The happy ending was the whole thing was explained by the mobile number attached for reference. They looked it up on a phone and saw it was mine.

Then they recorded the message and used it as a greeting on their PC. Huzzah!

- Trout

SamuelAWilkinson

I take it this wasn't during the time Tom Baker was reading out landline text messages, Trout?
Nobody warned me I would be so awesome.

the shutdown man

A few years ago, my mate got a new phone, and it was a relatively new idea at the time that you could make voice recordings on it and use them as ring tones. So we're in the pub, he goes to the jacks, leaving his new phone on the table, and another friend picks up the phone and makes a recording of himself shouting "WARNING! WARNING! SEX OFFENDER! SEX OFFENDER! WARNING!" Sets it as the ringtone and doesn't say a word. I think he was on the bus when the phone went off.

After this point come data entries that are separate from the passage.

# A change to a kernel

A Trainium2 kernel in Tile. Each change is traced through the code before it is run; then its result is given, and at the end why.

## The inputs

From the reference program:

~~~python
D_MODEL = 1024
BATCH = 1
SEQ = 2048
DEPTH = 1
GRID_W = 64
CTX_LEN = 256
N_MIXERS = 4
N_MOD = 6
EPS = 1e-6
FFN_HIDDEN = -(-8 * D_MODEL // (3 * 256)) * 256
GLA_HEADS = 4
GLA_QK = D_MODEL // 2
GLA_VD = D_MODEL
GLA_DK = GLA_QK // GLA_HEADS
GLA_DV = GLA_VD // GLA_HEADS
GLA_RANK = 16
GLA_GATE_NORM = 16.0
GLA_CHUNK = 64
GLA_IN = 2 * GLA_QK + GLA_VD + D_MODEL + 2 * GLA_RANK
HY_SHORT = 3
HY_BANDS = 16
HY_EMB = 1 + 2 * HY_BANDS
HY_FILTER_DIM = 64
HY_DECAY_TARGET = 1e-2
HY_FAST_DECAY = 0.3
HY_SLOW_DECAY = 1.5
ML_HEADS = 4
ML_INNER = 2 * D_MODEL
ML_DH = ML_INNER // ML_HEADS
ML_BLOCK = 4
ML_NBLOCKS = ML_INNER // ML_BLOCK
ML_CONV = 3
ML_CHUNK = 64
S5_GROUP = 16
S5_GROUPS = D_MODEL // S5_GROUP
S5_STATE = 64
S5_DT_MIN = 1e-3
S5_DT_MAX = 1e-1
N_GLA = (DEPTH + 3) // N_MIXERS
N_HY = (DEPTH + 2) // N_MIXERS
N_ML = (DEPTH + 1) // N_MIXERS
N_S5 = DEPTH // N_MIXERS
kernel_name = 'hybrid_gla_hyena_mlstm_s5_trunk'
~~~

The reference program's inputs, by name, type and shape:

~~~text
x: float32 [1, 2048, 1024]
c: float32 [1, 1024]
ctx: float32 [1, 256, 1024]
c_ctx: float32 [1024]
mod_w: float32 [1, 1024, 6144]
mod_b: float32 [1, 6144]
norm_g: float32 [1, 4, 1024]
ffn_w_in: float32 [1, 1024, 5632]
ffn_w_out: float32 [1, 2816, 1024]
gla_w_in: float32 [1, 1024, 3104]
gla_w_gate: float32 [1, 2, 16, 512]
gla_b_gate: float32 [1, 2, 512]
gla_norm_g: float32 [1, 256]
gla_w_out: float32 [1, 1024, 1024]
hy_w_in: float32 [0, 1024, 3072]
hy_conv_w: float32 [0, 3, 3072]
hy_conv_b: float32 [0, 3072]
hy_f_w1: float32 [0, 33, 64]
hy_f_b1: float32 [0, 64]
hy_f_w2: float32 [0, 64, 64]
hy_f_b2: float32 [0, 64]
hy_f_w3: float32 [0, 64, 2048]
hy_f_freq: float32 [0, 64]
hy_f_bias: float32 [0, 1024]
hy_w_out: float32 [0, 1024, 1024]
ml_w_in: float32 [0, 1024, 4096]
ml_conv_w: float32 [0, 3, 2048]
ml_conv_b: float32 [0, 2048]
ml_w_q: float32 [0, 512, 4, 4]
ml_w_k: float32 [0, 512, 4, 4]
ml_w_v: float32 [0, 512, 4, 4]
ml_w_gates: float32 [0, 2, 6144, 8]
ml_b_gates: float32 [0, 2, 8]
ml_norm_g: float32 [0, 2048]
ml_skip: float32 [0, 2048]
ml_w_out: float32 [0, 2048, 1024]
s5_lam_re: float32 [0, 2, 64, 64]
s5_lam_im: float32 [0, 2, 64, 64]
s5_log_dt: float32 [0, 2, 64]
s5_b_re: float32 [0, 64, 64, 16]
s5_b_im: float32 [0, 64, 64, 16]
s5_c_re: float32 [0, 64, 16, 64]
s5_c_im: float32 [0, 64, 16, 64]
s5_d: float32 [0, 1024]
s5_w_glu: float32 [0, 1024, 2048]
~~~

You're at the precipice Tony, of an enormous crossroads.

Peter Wolf


 Setting the fire alarms off in McDonalds so that the whole store has to be evacuated.

 I smashed the glass in the red box on the wall


 "Break glass here"

 
 Ok then.
Worthing Bazaar - A fete worse than death

SamuelAWilkinson

There's pranks and there's vandalism, and never the twain shall meet.
Nobody warned me I would be so awesome.

ThryllSeekyr

There was once a time when escalators used to have a stop button on a control panel that's basically just waiting for anyone to push.

I think I was about six or seen years old when I decidea to do just this in department store ( Myers or GraceBrothers.) in Adelaide, South Australia.

Anyway, it stops and everybody turnes around and looks dwon at me. Perturbed and annoyed that they have to make the rest of their journey on their own feet.

I was embarassed when this happened. Receiving all this unwelcome stares from everybody. I was probably thinking that this was the button to press to 'Speed Up' escalator instead of 'Stop'.

The Techician had to be summoned to switch the stairs back on using keys. Every thing went back to normal and everybody resummed shopping.

Since that time I have noticed that escalators in general have been modified with concealed control panels.

Though, I am pretty sure this isn't alone on my account.